Paris—The Caravelle was once the shimmering flagship of public housing in Gaullist France. One of its gargantuan wings looked like a horizontal skyscraper, a concrete slab just ten storeys high but almost half a kilometre long. In 1968, when it opened in Villeneuve-la-Garenne, on the outskirts of Paris, the apartment complex was meant to be, true to Le Corbusier, a functionalist “city within the city.” But for the 1,684 low-income families who moved in, the Caravelle turned into a graffiti-covered ghetto where drug trafficking thrived and all other businesses—even the local bakery—collapsed.
To address the problem, in 1994 local authorities turned to architect Roland Castro. I meet up with him on the Place Charles de Gaulle, one of many access points to the site. His black overcoat makes this amiable, cigarette-puffing bon vivant look more conservative than he is. Castro is arguably the best-known architect in France, though less for his work than for his unconventional politics. Since the early 1960s, when he met the more famous Castro, he has successively been a Communist, a Maoist, a May ‘68 libertarian, and an urban affairs adviser to Socialist president François Mitterrand. He is now campaigning for the French presidency as a genuine long shot.
“Having advised princes and seen it accomplish nothing, I figured I could become a prince myself,” Castro jests. An unremitting critic of French centralism, he has even suggested moving the presidential palace from the Champs Élysées to a banlieue (suburb). Still, many of his eighty-nine campaign proposals have struck a chord, not only among leftists who pine for another 1789, but among voters who believe that the country’s attention should finally shift from the centre to the periphery.
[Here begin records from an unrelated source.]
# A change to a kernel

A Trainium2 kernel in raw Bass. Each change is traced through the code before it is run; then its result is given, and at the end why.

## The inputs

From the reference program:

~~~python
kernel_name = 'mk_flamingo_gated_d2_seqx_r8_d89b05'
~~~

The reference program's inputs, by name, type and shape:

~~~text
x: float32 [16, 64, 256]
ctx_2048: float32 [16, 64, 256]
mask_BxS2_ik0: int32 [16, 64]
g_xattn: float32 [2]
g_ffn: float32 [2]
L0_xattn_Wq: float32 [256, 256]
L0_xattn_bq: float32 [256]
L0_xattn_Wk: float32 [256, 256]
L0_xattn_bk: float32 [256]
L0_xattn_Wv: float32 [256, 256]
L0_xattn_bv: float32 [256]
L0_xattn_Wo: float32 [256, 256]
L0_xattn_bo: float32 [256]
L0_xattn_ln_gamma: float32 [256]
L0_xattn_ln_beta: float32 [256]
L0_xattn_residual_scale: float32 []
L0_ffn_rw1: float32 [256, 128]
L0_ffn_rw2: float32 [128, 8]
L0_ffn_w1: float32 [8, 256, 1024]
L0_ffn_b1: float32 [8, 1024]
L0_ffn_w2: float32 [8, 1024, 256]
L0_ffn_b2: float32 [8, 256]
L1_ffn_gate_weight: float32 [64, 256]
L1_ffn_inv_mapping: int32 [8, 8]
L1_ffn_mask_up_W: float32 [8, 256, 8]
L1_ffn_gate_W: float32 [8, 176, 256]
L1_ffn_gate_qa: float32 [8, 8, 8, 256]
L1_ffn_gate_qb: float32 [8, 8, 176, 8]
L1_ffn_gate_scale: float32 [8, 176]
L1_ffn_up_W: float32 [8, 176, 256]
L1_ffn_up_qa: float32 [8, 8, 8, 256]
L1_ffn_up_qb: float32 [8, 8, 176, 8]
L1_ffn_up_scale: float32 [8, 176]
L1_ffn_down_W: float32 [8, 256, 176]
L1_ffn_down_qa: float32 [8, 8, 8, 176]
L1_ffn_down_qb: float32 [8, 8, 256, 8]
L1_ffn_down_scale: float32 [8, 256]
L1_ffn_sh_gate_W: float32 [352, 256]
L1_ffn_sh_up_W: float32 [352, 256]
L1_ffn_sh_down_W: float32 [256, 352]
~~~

Castro’s piercing green eyes scrutinize the Caravelle. He carved up the main building, which he calls the “Great Wall of China,” into three separate units. Streets and alleys now crisscross the site, allowing people and vehicles (including police cars) to roam about. When the sidewalk was at the very foot of the building, pedestrians had to hug a crushing, ten-storey wall. Only the graffiti, it seems, differentiated the long string of identical entrance halls. Now, the alley looks decent, even dignified, with small but snazzy-looking front yards that force pedestrians to keep their distance, affording them a view of their street, a perspective. There is no graffiti at all, which doesn’t surprise Castro: “People respect premises when premises respect people.”
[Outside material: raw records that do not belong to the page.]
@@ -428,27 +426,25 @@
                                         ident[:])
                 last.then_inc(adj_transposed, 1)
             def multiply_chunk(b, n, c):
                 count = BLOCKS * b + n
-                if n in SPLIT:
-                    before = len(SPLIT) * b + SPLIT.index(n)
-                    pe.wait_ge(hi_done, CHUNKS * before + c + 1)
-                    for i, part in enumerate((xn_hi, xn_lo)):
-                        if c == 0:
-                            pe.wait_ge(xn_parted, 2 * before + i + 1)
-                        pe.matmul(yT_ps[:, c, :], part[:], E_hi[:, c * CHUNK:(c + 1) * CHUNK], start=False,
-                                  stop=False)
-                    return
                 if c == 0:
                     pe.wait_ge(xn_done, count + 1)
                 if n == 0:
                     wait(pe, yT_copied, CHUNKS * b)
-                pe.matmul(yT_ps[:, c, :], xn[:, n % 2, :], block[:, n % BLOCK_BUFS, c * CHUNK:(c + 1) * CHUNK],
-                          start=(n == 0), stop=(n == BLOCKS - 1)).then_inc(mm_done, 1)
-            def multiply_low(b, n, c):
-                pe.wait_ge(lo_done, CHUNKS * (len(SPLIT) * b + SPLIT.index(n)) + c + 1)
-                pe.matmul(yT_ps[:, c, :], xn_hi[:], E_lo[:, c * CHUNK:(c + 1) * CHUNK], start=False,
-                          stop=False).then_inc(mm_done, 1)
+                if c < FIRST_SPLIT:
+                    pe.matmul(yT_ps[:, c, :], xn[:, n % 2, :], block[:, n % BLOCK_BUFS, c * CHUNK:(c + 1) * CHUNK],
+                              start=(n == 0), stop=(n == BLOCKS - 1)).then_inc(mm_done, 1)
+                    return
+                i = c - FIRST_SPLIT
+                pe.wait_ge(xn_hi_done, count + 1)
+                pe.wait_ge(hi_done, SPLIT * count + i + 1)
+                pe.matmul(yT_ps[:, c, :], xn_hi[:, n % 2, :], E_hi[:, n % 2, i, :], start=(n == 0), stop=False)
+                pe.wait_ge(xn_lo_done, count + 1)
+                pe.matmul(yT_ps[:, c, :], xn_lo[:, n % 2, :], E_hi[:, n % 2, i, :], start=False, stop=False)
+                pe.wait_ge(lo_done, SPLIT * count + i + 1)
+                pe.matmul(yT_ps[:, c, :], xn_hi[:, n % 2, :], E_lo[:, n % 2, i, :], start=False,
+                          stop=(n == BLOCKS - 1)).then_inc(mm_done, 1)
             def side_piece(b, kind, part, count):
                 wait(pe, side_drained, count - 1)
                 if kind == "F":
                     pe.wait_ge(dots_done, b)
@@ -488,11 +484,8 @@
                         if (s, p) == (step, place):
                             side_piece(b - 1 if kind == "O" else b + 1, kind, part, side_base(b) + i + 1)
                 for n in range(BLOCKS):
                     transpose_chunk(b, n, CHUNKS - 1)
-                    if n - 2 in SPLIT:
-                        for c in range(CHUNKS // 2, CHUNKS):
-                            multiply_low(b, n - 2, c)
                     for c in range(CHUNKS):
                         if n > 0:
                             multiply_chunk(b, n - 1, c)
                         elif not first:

After creating openings through the Great Wall, Castro annexed smaller buildings, some all circles and curves, at the beginning and end of each newly created apartment block. By adding diversity in height and style (but not colour) and by fracturing seemingly endless lines with new bow windows, balconies, and terraces, he has made the alley look like a normal city street in middle-of-the-road France.
The remodelling, Castro believes, is the reason why Caravelle residents did not join the riots that engulfed so many French suburbs in late 2005. In a three-week period, angry youths burned more than 9,000 cars; 126 police officers were injured, and one man died. In addition, a number of buildings were destroyed or damaged. Castro’s Caravelle was not one of them.
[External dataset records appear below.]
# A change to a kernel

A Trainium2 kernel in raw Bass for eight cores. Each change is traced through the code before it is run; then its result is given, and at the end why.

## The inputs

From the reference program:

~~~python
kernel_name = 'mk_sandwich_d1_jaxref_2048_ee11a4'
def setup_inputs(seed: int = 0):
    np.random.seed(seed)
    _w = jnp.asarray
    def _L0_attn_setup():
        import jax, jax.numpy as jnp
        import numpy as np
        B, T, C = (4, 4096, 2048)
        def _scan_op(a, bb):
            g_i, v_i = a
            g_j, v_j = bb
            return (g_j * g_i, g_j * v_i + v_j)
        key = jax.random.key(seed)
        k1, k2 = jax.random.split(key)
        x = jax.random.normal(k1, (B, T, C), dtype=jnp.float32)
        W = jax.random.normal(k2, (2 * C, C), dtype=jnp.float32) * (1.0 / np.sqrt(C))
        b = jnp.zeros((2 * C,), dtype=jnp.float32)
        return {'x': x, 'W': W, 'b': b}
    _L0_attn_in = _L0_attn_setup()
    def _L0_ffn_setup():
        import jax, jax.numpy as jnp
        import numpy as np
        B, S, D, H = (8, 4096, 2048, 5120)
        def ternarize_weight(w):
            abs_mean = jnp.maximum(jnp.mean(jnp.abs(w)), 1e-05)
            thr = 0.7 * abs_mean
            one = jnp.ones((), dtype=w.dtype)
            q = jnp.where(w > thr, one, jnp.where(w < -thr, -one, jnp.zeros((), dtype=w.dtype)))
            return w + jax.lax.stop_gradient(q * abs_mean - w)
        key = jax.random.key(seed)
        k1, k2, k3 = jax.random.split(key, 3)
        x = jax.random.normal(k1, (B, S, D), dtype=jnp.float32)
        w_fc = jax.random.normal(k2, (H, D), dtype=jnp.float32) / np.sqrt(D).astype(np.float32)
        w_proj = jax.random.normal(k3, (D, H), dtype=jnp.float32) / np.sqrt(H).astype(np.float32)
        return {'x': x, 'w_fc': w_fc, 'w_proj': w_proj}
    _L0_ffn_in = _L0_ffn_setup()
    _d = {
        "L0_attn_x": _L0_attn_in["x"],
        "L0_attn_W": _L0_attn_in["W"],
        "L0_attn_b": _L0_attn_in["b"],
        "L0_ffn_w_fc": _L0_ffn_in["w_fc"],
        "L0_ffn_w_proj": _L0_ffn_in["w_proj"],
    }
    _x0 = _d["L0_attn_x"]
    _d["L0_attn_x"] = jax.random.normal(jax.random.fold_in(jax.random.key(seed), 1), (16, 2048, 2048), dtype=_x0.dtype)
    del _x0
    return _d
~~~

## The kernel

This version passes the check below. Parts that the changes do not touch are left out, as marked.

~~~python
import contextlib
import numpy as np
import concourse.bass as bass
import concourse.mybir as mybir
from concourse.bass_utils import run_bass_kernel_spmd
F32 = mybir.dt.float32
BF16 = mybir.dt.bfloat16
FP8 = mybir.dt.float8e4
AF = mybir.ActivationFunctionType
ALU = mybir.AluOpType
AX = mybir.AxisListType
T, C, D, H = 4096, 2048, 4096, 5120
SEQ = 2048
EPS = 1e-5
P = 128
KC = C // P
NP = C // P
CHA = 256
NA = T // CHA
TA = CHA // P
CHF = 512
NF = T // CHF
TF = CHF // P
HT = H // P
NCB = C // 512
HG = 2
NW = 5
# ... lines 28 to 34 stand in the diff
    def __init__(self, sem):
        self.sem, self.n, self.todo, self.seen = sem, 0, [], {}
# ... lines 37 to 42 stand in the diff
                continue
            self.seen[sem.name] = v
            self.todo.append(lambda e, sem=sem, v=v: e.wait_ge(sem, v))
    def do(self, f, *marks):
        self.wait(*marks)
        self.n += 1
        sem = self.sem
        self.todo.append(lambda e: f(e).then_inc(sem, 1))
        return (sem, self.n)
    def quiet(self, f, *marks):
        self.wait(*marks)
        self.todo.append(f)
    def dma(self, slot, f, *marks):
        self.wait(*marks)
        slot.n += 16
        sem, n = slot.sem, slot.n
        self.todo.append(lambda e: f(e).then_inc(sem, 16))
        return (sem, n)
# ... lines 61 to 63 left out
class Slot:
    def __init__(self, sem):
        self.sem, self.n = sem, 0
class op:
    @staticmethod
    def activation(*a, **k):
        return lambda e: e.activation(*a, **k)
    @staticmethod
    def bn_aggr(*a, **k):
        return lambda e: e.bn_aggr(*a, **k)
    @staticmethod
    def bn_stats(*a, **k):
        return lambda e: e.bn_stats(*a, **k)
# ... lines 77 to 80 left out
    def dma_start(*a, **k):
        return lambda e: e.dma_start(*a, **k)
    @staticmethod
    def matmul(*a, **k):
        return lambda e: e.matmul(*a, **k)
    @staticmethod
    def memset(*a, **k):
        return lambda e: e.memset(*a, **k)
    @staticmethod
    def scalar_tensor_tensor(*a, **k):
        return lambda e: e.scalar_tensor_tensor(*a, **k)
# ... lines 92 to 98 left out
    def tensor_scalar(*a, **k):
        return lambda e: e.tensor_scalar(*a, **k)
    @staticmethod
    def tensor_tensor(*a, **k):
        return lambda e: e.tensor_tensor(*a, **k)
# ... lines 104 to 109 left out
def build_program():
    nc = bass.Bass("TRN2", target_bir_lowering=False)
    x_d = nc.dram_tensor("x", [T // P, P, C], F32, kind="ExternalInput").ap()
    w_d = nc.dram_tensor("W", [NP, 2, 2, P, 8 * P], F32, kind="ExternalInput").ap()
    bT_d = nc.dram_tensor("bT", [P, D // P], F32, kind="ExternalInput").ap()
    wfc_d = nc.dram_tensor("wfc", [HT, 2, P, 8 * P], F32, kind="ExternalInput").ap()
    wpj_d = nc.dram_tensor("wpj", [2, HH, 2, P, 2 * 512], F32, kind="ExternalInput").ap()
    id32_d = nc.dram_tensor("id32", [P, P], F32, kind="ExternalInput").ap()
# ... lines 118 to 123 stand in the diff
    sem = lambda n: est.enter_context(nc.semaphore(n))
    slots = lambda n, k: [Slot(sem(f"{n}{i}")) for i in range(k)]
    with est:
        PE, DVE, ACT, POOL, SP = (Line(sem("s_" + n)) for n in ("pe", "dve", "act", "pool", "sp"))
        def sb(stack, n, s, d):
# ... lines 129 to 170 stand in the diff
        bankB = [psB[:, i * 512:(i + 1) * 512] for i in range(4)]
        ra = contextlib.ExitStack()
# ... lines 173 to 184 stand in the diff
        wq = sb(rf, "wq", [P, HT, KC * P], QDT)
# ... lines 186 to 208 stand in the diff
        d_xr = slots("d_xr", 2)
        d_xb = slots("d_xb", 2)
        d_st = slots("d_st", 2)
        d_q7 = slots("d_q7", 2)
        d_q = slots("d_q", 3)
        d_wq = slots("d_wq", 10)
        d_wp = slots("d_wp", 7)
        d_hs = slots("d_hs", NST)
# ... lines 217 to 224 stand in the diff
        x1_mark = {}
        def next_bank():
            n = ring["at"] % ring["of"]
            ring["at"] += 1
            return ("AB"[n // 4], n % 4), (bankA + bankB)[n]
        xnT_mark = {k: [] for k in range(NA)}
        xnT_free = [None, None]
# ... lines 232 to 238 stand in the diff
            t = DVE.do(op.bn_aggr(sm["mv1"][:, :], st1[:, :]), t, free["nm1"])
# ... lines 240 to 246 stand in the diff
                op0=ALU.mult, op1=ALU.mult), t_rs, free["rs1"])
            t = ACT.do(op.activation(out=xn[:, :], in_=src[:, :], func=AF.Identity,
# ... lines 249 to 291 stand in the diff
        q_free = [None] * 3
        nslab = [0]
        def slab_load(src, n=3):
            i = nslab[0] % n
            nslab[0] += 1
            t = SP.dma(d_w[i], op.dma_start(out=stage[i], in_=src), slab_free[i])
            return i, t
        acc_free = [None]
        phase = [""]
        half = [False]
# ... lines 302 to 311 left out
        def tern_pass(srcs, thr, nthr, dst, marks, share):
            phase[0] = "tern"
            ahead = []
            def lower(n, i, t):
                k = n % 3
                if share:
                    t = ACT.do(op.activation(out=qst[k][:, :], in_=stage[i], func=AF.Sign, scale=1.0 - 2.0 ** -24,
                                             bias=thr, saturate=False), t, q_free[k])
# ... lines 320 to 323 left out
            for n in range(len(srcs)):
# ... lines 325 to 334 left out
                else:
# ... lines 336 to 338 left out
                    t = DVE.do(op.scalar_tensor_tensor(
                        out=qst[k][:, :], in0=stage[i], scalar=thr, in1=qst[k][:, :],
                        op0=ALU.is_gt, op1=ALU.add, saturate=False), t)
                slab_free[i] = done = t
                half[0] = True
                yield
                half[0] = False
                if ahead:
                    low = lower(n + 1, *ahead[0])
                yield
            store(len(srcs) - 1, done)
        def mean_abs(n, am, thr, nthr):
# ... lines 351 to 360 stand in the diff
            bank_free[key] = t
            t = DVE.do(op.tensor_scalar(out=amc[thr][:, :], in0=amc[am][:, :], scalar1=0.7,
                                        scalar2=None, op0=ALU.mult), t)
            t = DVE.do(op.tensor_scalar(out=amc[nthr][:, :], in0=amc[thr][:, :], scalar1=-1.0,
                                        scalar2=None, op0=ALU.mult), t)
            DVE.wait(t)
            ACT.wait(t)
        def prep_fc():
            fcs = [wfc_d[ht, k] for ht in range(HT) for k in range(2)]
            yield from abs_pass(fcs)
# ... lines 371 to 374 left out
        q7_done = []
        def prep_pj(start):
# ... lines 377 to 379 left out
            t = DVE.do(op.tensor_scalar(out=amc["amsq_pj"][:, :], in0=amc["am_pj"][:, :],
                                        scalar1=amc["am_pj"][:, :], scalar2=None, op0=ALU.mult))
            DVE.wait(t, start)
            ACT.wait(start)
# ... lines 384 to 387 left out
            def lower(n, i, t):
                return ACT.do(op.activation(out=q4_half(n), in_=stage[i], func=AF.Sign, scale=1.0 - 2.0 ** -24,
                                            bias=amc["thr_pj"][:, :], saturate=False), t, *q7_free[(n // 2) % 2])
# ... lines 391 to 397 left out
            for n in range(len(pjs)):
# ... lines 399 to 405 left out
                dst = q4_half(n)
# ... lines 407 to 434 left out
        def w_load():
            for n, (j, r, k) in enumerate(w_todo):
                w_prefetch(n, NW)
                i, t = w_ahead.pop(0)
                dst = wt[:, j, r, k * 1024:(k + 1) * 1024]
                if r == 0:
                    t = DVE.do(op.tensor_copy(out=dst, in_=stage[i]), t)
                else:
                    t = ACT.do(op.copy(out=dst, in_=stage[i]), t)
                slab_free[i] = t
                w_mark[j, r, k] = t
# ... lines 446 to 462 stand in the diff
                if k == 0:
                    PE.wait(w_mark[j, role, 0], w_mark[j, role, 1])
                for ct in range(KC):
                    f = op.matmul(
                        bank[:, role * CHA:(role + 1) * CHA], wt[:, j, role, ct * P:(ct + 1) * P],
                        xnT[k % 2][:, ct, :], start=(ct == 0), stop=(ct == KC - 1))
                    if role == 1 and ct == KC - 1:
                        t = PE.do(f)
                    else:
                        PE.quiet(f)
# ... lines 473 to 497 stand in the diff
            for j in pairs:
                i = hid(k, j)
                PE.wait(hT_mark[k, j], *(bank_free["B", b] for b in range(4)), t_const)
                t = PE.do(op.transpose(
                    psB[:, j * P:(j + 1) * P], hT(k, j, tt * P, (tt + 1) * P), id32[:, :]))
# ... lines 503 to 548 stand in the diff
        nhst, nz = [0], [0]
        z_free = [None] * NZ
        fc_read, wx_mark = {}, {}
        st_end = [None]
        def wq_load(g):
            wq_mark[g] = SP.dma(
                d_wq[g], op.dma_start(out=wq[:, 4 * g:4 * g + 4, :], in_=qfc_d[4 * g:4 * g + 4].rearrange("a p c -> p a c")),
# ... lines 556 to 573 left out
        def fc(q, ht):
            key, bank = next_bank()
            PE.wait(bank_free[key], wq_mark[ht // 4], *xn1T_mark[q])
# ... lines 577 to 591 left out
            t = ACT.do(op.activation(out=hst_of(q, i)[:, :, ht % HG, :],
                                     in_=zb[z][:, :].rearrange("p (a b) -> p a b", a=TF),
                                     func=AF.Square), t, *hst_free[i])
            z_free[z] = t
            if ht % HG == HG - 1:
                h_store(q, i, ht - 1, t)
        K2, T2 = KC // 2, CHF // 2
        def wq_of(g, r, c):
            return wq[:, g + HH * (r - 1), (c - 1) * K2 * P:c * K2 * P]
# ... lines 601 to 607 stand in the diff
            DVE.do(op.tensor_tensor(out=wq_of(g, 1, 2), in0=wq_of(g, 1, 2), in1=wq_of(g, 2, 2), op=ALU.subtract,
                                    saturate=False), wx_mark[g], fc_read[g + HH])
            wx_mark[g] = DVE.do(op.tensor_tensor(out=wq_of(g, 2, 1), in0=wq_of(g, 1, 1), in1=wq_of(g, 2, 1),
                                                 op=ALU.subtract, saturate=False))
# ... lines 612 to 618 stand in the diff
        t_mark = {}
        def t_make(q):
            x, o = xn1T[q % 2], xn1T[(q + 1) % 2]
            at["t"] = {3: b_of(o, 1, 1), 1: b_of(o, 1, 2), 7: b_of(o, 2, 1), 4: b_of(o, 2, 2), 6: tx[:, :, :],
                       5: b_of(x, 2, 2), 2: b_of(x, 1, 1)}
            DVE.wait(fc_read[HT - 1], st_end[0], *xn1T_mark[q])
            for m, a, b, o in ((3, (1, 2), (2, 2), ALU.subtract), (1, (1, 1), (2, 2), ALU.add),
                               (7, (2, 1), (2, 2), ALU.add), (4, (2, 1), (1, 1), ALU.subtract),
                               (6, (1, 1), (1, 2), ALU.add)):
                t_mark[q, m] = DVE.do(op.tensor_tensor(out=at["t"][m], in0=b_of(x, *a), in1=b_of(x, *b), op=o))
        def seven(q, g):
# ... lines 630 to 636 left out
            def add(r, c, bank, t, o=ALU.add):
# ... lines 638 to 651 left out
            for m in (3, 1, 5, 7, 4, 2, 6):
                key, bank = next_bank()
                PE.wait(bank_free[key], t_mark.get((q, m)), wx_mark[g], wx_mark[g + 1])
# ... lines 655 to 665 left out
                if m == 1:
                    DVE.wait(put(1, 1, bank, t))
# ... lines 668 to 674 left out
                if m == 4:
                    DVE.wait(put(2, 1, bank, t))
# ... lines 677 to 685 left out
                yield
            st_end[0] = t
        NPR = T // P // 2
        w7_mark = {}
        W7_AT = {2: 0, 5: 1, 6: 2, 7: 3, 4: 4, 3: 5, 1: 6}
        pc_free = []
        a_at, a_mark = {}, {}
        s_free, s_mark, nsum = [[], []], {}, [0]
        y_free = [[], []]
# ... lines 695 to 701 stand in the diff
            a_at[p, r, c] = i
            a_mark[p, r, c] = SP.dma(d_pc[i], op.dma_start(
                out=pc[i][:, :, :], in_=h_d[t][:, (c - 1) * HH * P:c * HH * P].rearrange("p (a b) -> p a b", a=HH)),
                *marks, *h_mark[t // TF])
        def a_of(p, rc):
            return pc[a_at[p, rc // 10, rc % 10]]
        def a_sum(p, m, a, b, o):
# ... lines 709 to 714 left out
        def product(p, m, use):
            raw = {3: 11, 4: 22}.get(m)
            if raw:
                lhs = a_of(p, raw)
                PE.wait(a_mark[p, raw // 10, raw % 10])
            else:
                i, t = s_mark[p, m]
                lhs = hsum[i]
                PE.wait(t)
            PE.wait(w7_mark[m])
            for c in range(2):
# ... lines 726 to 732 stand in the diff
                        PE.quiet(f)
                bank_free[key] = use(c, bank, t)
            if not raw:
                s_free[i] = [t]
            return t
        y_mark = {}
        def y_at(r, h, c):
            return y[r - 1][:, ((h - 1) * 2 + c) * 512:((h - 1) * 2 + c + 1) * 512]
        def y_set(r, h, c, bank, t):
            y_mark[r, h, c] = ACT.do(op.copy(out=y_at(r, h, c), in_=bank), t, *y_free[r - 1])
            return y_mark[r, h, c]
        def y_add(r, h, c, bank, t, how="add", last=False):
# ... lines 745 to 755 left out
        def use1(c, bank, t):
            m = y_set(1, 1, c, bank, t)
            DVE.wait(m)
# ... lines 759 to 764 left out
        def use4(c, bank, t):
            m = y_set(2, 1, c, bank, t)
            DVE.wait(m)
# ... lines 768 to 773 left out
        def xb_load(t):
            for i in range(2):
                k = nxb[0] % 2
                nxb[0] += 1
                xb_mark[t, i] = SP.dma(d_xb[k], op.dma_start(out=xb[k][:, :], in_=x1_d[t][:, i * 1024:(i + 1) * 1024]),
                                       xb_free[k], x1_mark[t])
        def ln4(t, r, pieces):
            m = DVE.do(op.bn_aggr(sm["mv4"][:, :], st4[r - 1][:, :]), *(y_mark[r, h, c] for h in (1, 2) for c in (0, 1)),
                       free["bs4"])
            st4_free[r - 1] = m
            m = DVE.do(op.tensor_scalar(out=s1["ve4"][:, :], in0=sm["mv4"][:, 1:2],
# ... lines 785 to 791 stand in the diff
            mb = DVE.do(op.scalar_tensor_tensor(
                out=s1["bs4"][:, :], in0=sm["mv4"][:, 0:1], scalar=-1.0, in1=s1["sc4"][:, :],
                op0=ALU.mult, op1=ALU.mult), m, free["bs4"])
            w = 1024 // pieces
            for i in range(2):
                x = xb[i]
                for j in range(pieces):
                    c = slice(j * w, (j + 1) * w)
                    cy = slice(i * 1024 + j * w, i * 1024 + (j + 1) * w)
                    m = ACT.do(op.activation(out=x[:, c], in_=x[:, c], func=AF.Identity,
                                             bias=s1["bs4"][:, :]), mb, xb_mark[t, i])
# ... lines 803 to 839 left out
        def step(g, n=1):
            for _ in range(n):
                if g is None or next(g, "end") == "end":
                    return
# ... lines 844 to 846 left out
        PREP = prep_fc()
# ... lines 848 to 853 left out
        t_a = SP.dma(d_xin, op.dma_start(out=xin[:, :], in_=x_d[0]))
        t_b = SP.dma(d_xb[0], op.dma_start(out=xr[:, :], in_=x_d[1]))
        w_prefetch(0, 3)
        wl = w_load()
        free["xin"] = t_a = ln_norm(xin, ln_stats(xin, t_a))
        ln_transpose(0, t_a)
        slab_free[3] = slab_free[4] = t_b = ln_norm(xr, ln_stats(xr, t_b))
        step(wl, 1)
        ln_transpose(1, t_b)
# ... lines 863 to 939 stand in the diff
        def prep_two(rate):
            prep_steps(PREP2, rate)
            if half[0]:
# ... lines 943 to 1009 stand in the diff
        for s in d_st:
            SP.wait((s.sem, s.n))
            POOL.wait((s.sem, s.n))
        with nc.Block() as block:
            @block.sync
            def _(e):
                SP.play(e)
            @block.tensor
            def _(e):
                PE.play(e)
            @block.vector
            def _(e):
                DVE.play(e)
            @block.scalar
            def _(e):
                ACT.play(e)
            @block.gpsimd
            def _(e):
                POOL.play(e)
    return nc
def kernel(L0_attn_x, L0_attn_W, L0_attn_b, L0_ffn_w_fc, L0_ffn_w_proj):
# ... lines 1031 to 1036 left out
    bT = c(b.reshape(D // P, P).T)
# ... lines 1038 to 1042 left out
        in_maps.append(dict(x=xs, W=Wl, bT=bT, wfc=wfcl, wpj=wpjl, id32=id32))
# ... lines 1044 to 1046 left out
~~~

Many analysts blamed the violence on high unemployment and police harassment. (In Villeneuve-la-Garenne, the jobless rate is 17 percent, almost twice the national figure.) Others, including Castro, also blame architecture and urban planning. As we walk around the site, a teen in standard issue streetwear saunters over. “Is there a problem?” he asks, staring at my notebook. We let him take us to his leader. We introduce ourselves to the multiracial gang of six, extending open palms, our promise of peace. “You don’t have to take my picture,” the youngest-looking boy snaps. “The police already have it.” All I want to know is what he thinks of his newly renovated home. “It’s bad for business,” he complains. “But we’re still here.”
Drug dealers initially opposed the changes, and they even tarred and burned some of the earlier improvements. The problem hasn’t disappeared, Castro concedes, but the situation has improved. “A few years ago, you couldn’t have had a conversation with these people,” he says.
The Caravelle project should be completed by late 2008, fourteen years after it started. Why so long? “Because this is France,” says Castro. “I love this country, but it drives me nuts.” He can profess his love of France without arousing suspicion of being a nationalist right winger, thanks to his own immigrant background. During the war, his Greek- Jewish family went into hiding in a village outside Limoges, surviving with the help of the Communist Party. Many immigrants still see France as a “promised land,” says Castro. But he believes the country, like so many of the banlieues he has worked on, needs refurbishment. He would like multicultural France to proclaim itself a république métissée, a republic of mixed blood. He knows this is unlikely and that he is a fringe presidential candidate. But, says Castro, smiling at the foot of the Caravelle, glimmering anew, “I’m strangely optimistic.”